La Xunta rompe una lanza por el carbón como garante del suministro eléctrico

f. fernández REDACCIÓN / LA VOZ

ECONOMÍA

CÉSAR TOIMIL

Alega al plan nacional de energía y clima que la central de As Pontes debe continuar hasta el 2030, aunque sea quemando una mezcla con biocombustibles

31 mar 2020 . Actualizado a las 05:00 h.

La lucha titánica contra el coronavirus ha dejado en barbecho la tramitación del Plan Nacional Integrado de Energía y Clima (PNIEC), una especie de hoja de ruta para alcanzar el paraíso terrenal con la descarbonización de la economía, aunque no total, a lo largo de nueve años, entre el 2021 y el 2030. El Ministerio para la Transición Ecológica abrió un período de información pública del estudio ambiental del segundo borrador (que incluye recomendaciones de la Comisión Europea) del PNEIC, que debía finalizar el 25 de marzo, o sea, el miércoles pasado. Sin embargo, «la fecha de fin de la presente consulta pública se suspende» tras la declaración del estado de alarma, explica el ministerio.
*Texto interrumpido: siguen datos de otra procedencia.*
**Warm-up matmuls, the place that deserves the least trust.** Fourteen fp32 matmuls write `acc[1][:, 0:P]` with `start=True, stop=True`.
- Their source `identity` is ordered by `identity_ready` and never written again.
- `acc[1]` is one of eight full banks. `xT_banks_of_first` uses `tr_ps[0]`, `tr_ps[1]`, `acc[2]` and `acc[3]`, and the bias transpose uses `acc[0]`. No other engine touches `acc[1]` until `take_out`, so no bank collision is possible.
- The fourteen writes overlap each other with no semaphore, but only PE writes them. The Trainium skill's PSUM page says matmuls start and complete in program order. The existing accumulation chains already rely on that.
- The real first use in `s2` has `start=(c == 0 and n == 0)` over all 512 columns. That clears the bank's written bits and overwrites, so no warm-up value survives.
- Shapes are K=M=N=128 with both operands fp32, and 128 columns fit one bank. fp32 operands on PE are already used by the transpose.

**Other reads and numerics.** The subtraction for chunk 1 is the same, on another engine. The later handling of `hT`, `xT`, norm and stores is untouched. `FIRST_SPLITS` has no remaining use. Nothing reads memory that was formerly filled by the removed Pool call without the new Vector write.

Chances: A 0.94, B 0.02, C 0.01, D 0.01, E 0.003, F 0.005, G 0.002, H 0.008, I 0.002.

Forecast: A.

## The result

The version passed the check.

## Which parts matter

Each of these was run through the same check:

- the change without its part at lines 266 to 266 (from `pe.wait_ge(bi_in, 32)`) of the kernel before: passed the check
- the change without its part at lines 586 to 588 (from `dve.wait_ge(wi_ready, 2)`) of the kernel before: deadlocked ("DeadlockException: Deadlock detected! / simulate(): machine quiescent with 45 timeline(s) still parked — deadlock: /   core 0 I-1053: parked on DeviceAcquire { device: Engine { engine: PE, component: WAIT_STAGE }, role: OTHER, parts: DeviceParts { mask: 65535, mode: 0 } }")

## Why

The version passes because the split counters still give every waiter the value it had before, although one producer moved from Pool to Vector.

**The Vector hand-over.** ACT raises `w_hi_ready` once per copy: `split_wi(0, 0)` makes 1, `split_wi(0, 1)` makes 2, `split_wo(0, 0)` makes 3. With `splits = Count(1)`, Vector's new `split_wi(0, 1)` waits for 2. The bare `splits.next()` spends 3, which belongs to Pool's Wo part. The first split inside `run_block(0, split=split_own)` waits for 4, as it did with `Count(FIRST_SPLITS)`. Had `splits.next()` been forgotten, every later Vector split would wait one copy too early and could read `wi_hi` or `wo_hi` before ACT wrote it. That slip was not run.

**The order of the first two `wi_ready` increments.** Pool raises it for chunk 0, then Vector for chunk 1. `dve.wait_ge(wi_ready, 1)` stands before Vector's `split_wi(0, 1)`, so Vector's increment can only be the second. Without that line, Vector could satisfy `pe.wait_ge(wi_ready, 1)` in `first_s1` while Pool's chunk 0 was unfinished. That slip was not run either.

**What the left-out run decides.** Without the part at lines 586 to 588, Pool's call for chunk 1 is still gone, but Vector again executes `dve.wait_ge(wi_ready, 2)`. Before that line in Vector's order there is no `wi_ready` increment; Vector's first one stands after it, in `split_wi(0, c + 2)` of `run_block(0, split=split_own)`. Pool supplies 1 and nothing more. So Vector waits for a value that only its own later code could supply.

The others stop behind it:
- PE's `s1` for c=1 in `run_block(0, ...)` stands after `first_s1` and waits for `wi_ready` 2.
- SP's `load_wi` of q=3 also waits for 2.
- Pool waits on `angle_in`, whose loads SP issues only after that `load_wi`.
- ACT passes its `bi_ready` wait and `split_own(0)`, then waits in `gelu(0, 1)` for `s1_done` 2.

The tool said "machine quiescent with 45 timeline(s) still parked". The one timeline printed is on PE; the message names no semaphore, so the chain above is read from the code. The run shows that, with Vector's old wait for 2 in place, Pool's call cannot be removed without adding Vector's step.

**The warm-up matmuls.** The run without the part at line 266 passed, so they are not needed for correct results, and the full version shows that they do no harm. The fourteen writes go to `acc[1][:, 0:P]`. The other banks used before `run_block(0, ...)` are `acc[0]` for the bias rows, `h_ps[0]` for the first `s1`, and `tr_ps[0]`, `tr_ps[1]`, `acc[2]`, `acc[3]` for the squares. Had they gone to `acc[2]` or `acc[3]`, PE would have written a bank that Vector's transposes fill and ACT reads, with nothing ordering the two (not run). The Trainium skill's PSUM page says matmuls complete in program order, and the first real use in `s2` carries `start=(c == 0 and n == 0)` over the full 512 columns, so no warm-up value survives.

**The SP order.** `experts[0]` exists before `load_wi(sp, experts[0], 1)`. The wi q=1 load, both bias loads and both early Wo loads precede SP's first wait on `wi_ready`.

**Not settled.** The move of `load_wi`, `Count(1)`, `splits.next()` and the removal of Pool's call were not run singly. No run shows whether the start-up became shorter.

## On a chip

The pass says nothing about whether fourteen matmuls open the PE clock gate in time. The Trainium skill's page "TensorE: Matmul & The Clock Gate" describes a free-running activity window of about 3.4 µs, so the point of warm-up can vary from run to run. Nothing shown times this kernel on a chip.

Pero la Consellería de Industria ha remitido ya sus alegaciones al documento. Este marca unos objetivos de desarrollo progresivo de nueva potencia renovable, consagra la desaparición de las centrales de carbón y solo se permite la licencia de preservar las de ciclo combinado (gas natural) como único vestigio, dentro de diez años, de los combustibles fósiles y, por tanto, contaminantes, en aras de la seguridad de suministro. Concretamente, prevé para el 2030 una potencia eléctrica de 161 gigavatios (frente a los 105 actuales). De ellos, 50 serán de eólica (casi dos veces más que ahora y que incluye la marina); 39 de solar fotovoltaica (se multiplicaría por cinco); 27 de ciclos combinados (los mismos que ahora); 15 de hidráulica (sin apenas variación); y tres de nuclear (un 60 % menos).

Con este plan, el sector eléctrico contaminará un 72 % menos que en el 2017, según la previsión del PNEIC.

Bien, pues la Xunta destaca la necesidad de descarbonizar la economía, el avance de las energías renovables y la eficiencia energética, pero «siempre y cuando no pongan en riesgo la seguridad energética ni comprometan la competitividad de los diversos sistemas productivos».

Fundamentalmente, la Administración autonómica no está muy de acuerdo con el recorte que experimenta la cogeneración, de un 30 % entre el 2020 y el 2030. La Xunta recuerda que esa tecnología -con plantas de gas, gasoil y fuel- «está asociada a la industria calorintensiva y que la ayuda a ser más competitiva, reduciendo los costes energéticos, las emisiones y las pérdidas eléctricas del sistema al acercar la generación a la demanda».

Es necesario seguir manteniendo un parque de generación de electricidad diversificado que garantice la seguridad del suministro y en el que todas las energías estén presentes de manera equilibrada

El fin del carbón tampoco es la panacea para la Xunta, sobre todo por el impacto económico que tendrá para las comarcas afectadas, As Pontes y Cerceda. La Consellería de Industria considera que el Gobierno «debe abrir una ventana de oportunidad para que alguna de las centrales térmicas de carbón que han realizado las inversiones necesarias para adaptarse a las exigencias de la directiva de emisiones industriales para reducir sus emisiones puedan seguir operando en la modalidad de cocombustión». Se refiere a la planta de Endesa en As Pontes. La Xunta defiende su continuidad aunque sea sustituyendo el mineral por mezclas de biocombustibles autóctonos y carbón o incluso biocombustibles y gas, con emisiones «similares en el caso del carbón o incluso muy inferiores en el del gas, a las de los ciclos combinados y más competitivas en costes».

Industria reflexiona que «es necesario seguir manteniendo un parque de generación de electricidad diversificado que garantice la seguridad del suministro y en el que todas las energías estén presentes de manera equilibrada». Y es que, añade, «el cierre definitivo del carbón implicaría sustituir su producción por las actuales centrales de ciclo combinado, que tienen costes energéticos más altos, por lo que el precio del gas sería mucho más determinante para la fijación del precio de la electricidad, al tiempo que trasladaría la vulnerabilidad del sistema gasista al eléctrico, tanto ante posibles subidas de precios o, en casos extremos, de falta de suministro de gas».